Anomaly Detection + Distances Flashcards
What is DTW and how does it work?
Dynamic Type Warping or sequence alignment aligns time-series non-linearly in time, and finds the best match.
How can you create an Isolation forrest?
Repeat N times:
* Randomly pick a feature (dimension) f
* Split said f at random between [min, max]
* Continue until all leafs contain singletons
* The path length to reach a leaf is the isolation score
* Average this length over all trees to get the anomaly score
What are the two main ways to approach anomaly detection?
- Distance-based: a point is anomalous when it is far from other points
- Density-based: a point is anomalous when it is in a low density region
How to compute local reachability density (lrd)?

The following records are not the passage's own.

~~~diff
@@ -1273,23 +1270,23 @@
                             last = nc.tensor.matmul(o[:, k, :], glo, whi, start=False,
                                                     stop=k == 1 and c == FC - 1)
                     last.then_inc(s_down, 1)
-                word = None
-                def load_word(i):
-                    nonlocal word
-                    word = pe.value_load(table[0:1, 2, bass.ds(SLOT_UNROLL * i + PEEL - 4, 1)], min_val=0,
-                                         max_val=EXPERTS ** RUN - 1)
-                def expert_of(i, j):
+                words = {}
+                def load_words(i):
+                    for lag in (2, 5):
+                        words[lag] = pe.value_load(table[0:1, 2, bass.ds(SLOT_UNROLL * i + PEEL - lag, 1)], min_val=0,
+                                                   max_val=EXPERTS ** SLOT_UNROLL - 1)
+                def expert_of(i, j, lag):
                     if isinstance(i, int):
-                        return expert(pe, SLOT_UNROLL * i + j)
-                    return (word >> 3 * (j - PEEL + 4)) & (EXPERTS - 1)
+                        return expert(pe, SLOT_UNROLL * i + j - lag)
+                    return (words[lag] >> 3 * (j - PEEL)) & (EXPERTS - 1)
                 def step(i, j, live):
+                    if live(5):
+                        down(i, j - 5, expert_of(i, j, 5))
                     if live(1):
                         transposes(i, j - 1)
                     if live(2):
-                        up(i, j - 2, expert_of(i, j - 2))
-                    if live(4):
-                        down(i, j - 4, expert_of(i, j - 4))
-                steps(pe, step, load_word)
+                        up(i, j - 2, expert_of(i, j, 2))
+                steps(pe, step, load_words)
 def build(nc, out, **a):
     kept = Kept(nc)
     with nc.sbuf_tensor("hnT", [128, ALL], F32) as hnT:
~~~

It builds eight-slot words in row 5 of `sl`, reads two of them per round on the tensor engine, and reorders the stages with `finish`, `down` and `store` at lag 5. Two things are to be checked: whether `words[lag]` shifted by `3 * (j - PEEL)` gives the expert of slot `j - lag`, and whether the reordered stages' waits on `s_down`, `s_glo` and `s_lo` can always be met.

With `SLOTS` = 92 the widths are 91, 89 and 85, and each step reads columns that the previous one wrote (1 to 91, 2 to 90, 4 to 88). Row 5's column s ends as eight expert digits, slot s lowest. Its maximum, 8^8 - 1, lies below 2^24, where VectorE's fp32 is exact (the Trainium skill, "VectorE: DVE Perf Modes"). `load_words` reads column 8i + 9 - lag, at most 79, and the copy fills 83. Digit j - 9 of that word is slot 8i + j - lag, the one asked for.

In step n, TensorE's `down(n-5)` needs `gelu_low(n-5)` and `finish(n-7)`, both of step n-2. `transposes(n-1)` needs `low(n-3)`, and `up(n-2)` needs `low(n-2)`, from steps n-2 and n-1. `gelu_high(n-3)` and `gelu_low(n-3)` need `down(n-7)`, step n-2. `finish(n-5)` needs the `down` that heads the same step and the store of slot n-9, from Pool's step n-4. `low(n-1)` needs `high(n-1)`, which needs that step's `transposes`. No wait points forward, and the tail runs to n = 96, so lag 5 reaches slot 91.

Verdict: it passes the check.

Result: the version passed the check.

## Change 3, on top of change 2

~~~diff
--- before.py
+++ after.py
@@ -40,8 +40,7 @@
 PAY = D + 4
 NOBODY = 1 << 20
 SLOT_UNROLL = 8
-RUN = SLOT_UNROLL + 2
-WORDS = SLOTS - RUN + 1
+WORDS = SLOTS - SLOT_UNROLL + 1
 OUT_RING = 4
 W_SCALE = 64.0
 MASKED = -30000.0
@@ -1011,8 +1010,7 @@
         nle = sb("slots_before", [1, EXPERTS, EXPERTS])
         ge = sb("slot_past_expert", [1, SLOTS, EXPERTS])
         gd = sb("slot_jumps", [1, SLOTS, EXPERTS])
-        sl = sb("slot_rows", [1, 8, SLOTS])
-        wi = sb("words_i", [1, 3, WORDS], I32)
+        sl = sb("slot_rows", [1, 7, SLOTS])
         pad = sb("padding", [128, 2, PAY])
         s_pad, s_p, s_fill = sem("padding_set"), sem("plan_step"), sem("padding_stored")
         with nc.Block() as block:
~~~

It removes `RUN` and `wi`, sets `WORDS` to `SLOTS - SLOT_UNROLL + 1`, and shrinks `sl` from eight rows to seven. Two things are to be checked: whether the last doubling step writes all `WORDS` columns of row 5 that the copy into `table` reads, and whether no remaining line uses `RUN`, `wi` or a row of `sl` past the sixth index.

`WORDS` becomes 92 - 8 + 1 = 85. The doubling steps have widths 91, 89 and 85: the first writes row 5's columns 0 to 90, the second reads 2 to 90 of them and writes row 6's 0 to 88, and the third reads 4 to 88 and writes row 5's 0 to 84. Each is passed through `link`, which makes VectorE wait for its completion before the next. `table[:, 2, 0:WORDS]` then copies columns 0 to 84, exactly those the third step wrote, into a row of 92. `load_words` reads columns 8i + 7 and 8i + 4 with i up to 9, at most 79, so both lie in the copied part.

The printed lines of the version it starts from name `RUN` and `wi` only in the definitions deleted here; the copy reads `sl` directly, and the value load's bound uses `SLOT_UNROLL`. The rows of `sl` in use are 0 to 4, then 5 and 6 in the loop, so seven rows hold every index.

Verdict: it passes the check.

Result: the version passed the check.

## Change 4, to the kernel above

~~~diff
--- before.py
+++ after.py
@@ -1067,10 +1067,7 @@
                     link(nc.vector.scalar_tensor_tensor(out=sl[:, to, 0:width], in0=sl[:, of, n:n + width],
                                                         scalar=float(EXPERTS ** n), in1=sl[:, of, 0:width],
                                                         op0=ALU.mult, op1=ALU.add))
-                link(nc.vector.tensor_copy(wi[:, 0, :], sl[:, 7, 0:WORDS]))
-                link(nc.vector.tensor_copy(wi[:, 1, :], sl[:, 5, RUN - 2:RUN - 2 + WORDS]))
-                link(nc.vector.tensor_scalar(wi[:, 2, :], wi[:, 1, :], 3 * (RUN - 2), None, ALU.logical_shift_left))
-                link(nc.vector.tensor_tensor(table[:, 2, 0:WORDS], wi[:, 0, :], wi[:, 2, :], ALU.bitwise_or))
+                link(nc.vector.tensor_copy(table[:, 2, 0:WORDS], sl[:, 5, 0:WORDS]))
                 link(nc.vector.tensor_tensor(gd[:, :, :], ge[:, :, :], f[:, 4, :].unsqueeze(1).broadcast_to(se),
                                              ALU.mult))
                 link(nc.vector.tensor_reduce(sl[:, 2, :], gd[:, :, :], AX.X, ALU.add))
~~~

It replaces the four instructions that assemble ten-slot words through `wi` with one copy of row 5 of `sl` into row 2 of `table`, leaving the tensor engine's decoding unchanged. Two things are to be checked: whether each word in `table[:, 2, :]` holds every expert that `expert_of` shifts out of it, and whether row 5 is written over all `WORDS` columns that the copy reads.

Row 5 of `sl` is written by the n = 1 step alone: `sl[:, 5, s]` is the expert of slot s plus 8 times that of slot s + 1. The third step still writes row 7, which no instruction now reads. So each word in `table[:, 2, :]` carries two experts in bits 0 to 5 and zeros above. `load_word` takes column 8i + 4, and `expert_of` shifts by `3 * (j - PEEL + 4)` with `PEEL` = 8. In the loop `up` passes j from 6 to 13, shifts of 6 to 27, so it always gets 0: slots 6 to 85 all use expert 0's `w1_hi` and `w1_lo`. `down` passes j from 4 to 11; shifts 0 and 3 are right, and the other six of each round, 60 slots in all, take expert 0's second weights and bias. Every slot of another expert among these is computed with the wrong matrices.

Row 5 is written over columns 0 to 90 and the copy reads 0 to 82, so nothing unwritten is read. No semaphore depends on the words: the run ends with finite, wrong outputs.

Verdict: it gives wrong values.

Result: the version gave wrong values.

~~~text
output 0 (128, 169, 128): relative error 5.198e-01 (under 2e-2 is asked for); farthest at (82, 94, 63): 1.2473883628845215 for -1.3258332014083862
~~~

lrd = #nn/sum of distances from point to the neighbours
How to compute local outlier factor (lof)?
lof = (1/#nn) * (sum of lrd of neighbours)/lrd of point
What is a residual?
The difference between the expected and real value
What is PCA
Principal Component Analysis reduces the dimension of data by finding the principal vectors that capture most of the data’s patterns
Why is PCA useful for anomaly detection?
Outliers have variability in the smallest component (that should be constant)
The set of feature it finds should explain most of the variance. If Datapoints vary in unexplained dimensions are anomalous.
How does dimensionality reduction find outliers in general?
Abnormal data will map to abnormal code, so when reconstructing, this will give us a more clear view of the anomalies.
What is edit distance?
The amount of changes required to a series to be equal to another series.
What are the properties of a distance metric?
d > 0
d(a,b) = 0 iff a == b
d(a,b) = d(b,a)
d(a,c) <= d(a,b) + d(b,c)
How does K-means work?
Randomly choose cluster centers for how many clusters you want.
Find the nearest neighbours -> compute centroid and assign each observation to the cluster with the closest center to the observation.
Iterate until the cluster assignments stop changing.
How does hierarchical clustering work?
Treat each observation as a cluster.
Find the closest two clusters and merge. Repeat until all points belong to one cluster.
Create dendrogram -> remove links from top until you have as many clusters as you want.
What are the types of cluster distance?
Single linkage: distance between closest points from the different clusters
Compllete linkage: distance between the furthest points in the clusters
Average linkage: average distance between all pairs of points.
Ward distance: difference between the total within cluster sum of squares for the two clusters separately, and the within cluster ss result from merging the two clusters in one cluster
Does hierarchical clustering need the distance to be a metric?
Single, complete, and average linkage only require symmetry and non-negative properties
Ward and centroid-based require euclidean distance since they minimize squared error.